Use ExZarr.Array streaming functions — not ExZarr.Streaming (internal).


v1.2.0 (Planned) — Cloud Storage & Reliability

Focus: production-grade cloud backends and fewer operational surprises.

  • [ ] Unified retry/backoff layer across S3, GCS, and Azure backends
  • [ ] Migrate Azure backend from azurex to azure_sdk (keep azurex optional)
  • [ ] Rate-limit awareness and configurable timeouts per backend
  • [ ] Zarr v3 async store interface alignment (read path)
  • [ ] Cloud backend integration tests behind CI feature flags
  • [ ] Document credential patterns (env, Goth, managed identity)

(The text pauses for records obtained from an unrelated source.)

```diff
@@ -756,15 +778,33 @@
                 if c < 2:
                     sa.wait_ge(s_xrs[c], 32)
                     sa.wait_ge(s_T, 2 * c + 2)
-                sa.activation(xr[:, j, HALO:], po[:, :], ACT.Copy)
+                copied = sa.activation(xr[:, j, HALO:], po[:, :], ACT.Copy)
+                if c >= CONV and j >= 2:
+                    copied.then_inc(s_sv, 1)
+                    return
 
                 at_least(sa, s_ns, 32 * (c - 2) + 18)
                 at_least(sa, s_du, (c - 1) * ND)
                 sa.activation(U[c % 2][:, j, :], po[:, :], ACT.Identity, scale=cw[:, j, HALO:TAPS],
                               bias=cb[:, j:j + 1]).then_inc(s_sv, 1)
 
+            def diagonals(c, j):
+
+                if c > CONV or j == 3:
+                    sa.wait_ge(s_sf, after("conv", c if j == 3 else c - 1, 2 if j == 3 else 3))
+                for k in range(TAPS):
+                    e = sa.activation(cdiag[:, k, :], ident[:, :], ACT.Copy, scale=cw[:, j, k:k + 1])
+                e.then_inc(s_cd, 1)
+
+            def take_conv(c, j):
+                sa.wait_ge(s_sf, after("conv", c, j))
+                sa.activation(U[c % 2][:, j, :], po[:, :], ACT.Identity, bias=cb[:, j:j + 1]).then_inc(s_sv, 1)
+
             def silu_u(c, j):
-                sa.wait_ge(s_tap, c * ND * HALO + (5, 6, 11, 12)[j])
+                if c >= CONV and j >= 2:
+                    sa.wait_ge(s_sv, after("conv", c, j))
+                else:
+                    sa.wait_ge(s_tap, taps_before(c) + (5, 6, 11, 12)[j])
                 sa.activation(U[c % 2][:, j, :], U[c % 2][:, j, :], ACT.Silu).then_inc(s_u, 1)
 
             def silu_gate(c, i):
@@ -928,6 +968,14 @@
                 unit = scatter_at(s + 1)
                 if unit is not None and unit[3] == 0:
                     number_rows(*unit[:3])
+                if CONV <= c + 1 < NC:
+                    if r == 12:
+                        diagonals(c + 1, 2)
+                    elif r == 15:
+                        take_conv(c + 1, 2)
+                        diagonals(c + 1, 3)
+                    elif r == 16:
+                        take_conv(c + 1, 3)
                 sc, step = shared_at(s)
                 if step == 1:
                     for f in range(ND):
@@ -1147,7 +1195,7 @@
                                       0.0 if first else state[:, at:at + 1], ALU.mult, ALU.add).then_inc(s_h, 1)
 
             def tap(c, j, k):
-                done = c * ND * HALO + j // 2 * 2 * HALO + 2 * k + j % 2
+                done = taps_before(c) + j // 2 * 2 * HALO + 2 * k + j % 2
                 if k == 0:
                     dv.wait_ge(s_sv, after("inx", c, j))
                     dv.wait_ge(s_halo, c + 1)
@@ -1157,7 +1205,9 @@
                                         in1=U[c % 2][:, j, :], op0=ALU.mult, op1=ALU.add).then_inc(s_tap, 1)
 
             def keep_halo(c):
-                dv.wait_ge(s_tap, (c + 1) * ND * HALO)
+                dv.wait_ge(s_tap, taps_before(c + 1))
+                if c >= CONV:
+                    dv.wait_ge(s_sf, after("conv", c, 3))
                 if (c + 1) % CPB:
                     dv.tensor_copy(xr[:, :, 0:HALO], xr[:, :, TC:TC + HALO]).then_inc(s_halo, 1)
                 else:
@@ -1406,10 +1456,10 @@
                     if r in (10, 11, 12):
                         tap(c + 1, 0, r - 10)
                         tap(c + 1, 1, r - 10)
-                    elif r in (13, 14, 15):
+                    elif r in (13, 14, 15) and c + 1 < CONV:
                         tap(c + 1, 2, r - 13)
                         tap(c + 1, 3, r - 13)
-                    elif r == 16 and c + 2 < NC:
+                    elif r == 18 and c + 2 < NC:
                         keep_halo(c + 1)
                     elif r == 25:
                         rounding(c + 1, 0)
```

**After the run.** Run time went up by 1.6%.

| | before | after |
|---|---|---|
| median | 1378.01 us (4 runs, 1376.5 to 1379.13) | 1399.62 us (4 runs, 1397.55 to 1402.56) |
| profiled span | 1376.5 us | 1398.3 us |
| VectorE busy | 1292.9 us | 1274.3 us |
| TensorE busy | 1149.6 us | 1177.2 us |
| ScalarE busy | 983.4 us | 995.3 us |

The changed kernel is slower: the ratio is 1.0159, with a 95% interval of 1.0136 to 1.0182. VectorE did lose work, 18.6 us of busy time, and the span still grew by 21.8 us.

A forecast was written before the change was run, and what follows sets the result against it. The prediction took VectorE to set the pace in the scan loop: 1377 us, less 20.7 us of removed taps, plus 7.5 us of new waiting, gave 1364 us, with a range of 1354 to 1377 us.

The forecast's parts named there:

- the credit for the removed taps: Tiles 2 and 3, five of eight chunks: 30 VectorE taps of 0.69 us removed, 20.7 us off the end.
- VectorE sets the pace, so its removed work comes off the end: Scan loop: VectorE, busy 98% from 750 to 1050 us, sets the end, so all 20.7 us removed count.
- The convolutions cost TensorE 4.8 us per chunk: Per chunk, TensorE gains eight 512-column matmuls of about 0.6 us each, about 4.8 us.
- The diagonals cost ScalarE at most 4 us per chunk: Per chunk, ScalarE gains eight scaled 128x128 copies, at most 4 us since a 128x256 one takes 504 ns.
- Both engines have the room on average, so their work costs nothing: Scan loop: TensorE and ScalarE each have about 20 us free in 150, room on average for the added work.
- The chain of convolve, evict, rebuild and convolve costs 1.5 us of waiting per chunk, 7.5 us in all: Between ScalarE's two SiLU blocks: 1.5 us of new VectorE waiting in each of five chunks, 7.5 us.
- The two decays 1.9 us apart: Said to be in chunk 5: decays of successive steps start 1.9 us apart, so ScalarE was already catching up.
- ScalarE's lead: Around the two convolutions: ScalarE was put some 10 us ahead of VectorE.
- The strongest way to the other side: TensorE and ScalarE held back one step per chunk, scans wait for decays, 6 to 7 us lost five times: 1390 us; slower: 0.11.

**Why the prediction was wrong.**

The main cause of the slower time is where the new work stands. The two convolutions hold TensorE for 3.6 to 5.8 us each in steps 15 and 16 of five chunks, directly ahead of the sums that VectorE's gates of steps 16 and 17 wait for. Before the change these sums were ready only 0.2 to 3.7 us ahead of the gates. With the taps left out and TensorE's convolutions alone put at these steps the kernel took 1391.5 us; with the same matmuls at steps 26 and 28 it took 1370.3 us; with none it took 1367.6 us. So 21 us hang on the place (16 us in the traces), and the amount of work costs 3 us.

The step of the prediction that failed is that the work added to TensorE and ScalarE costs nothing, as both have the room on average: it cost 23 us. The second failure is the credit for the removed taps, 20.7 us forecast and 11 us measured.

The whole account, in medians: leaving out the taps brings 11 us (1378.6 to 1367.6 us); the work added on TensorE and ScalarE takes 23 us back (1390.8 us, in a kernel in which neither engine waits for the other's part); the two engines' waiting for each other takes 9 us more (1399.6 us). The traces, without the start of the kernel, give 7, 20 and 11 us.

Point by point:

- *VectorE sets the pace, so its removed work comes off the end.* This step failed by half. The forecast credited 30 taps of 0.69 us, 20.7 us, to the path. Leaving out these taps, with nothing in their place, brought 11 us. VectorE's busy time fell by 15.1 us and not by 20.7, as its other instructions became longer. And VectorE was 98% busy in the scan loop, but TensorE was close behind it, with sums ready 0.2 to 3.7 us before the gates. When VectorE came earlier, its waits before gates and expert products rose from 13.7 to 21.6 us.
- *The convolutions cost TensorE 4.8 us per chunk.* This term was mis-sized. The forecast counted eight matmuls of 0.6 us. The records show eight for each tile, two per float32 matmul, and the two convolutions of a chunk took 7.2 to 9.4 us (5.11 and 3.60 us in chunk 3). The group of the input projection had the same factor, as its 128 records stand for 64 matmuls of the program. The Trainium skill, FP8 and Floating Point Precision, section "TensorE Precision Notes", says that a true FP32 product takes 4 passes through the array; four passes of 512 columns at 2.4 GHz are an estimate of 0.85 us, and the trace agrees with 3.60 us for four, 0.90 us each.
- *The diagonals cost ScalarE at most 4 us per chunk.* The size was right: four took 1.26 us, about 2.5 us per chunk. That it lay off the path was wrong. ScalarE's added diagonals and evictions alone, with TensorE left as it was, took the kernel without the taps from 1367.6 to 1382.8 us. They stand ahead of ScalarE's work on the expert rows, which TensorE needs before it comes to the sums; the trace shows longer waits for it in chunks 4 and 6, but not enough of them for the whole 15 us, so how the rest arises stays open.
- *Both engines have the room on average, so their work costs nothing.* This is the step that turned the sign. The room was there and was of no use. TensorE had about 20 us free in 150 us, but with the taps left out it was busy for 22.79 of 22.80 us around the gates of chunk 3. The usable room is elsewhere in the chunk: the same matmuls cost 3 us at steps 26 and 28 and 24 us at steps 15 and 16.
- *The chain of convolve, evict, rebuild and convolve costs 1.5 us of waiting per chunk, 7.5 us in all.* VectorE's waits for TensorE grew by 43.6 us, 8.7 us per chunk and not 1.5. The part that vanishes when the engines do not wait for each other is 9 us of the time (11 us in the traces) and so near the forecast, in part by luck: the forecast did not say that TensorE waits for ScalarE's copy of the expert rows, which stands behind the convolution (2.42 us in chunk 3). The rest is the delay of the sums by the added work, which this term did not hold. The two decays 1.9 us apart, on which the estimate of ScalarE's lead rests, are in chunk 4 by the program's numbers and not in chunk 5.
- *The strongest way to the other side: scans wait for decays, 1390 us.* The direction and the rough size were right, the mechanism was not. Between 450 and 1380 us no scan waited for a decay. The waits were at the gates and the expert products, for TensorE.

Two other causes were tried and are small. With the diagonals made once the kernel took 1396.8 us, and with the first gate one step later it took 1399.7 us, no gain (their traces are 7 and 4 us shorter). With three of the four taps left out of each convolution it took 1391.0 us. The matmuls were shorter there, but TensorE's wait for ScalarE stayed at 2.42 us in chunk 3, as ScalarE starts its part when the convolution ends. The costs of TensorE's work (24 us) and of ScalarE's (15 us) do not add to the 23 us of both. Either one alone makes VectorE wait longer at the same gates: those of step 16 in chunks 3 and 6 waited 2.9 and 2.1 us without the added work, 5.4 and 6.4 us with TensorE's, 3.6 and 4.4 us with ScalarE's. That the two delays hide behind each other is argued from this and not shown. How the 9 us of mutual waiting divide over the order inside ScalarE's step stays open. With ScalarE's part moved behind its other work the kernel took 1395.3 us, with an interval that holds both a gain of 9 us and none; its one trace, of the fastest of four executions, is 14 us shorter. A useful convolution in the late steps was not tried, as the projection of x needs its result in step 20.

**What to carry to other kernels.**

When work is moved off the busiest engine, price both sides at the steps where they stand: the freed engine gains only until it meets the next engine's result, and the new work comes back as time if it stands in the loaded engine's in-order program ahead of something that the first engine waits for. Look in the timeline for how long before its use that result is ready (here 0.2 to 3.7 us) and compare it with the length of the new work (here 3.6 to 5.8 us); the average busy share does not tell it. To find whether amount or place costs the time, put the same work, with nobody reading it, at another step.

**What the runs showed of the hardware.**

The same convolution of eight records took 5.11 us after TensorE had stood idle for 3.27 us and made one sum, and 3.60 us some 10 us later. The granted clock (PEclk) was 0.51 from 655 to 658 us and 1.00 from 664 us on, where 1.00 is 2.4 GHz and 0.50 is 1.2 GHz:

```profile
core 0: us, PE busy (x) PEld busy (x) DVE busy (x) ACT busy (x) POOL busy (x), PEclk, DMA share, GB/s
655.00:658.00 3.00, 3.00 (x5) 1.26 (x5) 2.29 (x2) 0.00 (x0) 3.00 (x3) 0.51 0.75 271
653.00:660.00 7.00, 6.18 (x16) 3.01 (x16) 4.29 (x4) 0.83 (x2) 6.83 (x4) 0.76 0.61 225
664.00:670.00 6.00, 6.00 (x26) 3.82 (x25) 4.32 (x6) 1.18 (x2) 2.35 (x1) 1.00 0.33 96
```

Why now: Cloud storage is the primary use case for streaming; backends share little retry logic today and Azure depends on a transitive azurex chain.

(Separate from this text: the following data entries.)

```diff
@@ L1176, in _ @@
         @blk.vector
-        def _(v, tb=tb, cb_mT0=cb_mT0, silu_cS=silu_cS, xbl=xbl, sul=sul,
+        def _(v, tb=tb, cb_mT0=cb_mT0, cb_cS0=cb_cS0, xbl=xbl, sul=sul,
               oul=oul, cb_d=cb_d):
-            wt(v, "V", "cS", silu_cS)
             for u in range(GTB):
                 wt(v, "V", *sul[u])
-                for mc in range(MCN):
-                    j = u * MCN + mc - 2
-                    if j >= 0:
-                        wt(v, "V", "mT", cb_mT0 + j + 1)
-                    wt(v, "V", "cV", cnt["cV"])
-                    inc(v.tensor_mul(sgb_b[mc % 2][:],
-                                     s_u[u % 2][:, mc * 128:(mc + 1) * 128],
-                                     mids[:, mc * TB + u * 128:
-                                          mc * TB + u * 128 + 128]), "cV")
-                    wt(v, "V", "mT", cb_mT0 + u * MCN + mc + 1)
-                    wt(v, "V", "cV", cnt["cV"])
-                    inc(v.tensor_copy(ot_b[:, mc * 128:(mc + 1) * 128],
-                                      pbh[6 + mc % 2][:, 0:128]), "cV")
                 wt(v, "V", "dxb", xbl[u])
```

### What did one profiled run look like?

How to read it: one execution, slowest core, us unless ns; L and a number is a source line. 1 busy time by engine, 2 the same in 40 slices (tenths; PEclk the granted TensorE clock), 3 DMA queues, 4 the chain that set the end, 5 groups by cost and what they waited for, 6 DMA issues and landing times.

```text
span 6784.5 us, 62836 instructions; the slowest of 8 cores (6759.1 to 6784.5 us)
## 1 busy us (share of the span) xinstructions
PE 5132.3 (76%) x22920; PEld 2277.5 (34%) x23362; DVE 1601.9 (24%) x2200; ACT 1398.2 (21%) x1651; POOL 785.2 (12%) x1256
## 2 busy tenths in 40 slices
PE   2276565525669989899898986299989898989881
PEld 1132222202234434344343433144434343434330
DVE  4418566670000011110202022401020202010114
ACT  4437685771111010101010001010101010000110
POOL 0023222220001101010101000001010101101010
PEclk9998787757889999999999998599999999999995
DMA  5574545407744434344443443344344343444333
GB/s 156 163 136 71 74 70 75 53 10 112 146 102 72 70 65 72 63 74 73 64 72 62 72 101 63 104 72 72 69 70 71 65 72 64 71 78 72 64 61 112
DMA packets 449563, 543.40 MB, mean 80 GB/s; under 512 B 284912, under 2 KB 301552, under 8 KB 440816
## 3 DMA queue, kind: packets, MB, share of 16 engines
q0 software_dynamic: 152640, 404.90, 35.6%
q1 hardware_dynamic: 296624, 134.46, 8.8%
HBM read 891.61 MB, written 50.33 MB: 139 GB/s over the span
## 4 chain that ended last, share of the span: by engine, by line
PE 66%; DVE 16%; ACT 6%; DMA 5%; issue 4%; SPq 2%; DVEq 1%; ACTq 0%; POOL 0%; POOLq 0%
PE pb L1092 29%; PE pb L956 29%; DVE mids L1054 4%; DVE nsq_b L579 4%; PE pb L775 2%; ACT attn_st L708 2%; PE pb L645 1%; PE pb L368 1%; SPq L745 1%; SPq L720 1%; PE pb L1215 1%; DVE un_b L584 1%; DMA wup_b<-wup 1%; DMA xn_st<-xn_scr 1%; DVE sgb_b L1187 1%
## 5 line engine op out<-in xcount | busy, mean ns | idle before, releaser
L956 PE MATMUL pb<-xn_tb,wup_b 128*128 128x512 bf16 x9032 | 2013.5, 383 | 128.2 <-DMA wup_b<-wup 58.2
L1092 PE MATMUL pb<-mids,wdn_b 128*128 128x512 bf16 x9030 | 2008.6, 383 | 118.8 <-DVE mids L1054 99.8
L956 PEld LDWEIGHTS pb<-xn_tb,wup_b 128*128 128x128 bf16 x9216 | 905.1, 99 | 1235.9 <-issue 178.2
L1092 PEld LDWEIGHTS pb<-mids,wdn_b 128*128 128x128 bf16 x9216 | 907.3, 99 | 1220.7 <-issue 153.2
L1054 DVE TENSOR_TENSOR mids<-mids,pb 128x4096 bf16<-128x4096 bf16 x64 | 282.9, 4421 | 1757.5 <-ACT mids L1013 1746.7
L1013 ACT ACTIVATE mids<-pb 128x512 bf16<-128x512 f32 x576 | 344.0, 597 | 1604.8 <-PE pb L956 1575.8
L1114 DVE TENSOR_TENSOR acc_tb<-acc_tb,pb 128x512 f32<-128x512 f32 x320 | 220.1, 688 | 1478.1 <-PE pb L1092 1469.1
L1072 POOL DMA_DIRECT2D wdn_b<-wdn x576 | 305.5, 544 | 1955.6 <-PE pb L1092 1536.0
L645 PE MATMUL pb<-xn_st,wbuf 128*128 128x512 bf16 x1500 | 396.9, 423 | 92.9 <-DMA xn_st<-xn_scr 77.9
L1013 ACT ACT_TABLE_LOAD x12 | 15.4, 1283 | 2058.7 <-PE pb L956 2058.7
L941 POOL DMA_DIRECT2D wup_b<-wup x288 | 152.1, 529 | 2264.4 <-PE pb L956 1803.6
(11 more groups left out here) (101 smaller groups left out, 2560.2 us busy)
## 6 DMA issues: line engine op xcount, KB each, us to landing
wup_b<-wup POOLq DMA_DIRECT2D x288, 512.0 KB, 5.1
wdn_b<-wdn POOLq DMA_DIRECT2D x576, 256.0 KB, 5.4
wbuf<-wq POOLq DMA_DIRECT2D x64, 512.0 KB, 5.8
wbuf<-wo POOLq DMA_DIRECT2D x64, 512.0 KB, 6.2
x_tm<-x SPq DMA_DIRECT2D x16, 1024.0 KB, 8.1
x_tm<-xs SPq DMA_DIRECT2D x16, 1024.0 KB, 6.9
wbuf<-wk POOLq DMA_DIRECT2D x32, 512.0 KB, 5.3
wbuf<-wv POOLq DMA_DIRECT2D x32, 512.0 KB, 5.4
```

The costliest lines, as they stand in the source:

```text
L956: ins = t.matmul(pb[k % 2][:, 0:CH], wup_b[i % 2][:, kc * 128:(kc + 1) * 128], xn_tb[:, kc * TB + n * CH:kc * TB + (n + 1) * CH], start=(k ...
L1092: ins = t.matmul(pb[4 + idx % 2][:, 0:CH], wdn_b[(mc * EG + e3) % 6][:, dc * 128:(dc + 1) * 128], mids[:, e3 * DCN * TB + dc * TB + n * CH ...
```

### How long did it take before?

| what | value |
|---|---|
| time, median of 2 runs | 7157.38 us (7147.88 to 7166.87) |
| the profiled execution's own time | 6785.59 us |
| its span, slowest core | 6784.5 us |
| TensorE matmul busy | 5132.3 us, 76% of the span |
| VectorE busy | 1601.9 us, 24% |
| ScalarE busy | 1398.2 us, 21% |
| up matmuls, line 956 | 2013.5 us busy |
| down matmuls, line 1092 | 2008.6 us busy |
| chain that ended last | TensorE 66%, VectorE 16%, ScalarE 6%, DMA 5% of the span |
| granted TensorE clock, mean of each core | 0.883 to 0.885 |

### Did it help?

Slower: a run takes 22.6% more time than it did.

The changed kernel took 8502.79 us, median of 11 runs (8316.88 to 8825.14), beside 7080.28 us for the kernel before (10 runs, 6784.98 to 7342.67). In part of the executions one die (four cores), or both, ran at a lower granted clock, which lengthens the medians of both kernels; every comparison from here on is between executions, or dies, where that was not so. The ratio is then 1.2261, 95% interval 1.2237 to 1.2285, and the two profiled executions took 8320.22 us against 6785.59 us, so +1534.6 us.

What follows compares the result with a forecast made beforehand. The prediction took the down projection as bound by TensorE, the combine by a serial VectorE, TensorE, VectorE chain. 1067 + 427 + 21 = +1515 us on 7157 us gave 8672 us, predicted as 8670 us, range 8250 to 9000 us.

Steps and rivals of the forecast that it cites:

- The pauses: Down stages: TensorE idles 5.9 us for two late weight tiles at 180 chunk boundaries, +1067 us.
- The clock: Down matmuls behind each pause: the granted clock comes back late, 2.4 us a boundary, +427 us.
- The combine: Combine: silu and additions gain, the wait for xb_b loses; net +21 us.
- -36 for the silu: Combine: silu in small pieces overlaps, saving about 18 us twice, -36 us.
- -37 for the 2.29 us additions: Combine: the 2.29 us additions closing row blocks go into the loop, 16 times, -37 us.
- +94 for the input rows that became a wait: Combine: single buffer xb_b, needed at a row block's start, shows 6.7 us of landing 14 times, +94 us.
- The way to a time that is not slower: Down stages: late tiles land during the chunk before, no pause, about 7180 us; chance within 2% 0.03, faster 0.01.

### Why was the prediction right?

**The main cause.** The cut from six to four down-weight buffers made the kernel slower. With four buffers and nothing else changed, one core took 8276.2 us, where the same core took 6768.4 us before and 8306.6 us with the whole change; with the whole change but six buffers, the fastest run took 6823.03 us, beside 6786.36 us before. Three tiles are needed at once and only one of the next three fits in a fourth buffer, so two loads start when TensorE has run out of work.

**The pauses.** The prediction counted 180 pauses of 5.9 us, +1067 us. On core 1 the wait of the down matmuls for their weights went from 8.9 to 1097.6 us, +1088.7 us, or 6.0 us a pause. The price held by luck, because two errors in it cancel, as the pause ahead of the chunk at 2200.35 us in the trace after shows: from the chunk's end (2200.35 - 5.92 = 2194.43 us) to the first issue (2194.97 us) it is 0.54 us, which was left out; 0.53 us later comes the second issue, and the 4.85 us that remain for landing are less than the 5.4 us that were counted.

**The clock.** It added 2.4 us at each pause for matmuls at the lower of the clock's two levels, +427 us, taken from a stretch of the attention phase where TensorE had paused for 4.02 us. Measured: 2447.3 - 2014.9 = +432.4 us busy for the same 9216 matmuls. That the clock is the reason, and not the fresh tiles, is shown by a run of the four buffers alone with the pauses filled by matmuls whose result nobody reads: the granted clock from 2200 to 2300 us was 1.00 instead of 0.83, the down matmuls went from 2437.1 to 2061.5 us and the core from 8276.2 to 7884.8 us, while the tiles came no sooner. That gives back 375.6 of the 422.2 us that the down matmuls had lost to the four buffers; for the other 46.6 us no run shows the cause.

v1.3.0 (Planned) — Data Science Interop

Focus: connect streaming APIs to the Elixir numeric stack.

  • [ ] Explorer direct streaming integration (chunk → DataFrame without full load)
  • [ ] ExZarr.Nx streaming recipes: batched tensors from stream_chunks/2
  • [ ] Livebook curriculum (livebooks/01_core_zarr/ series completion)
  • [ ] Cookbook expansion: geospatial and time-series worked examples
  • [ ] Property tests for cross-format roundtrips (write_stream → Nx → write_stream)

Why now: v1.1 streaming is BEAM-native; v1.3 makes it useful for ML/science workflows without copying through Python.


v1.4.0 (Planned) — Performance & Packaging

Focus: throughput and install friction.

  • [ ] Async codec pipeline — overlap chunk I/O with decompression/compression
  • [ ] Vendored or statically linked codec libraries (remove system lib apt/brew deps)
  • [ ] Additional v3 filters: PackBits, Categorize (pending dtype support)
  • [ ] v3 sharding extension improvements and storage transformers
  • [ ] Benchmark suite comparing sequential vs concurrent vs async codec paths

Why now: Zig NIFs still require five system libraries; async codecs unlock the next performance tier for cloud-backed arrays.


v2.0.0 (Future) — Distributed Processing

Focus: multi-node arrays on the BEAM.

  • [ ] Multi-node chunk processing with Horde or :pg coordination
  • [ ] PartitionSupervisor-based worker pools for chunk reads/writes
  • [ ] Cross-node telemetry aggregation
  • [ ] Distributed Broadway/Flow topologies over shared Zarr stores
  • [ ] Failure-domain documentation (network partitions, partial writes)

Why later: Requires breaking supervision and storage contract decisions; builds on stable cloud + streaming foundations from v1.2–v1.4.


Completed (Pre-v1.1)

  • Zig NIF codecs (zstd, lz4, snappy, blosc, bzip2) and CRC32C
  • Custom codec and storage backend plugin systems
  • Zarr v3 with automatic version detection
  • Zip archive storage, filter pipeline (Delta, Quantize, Shuffle, etc.)
  • 26× multi-chunk read optimization (v0.8+)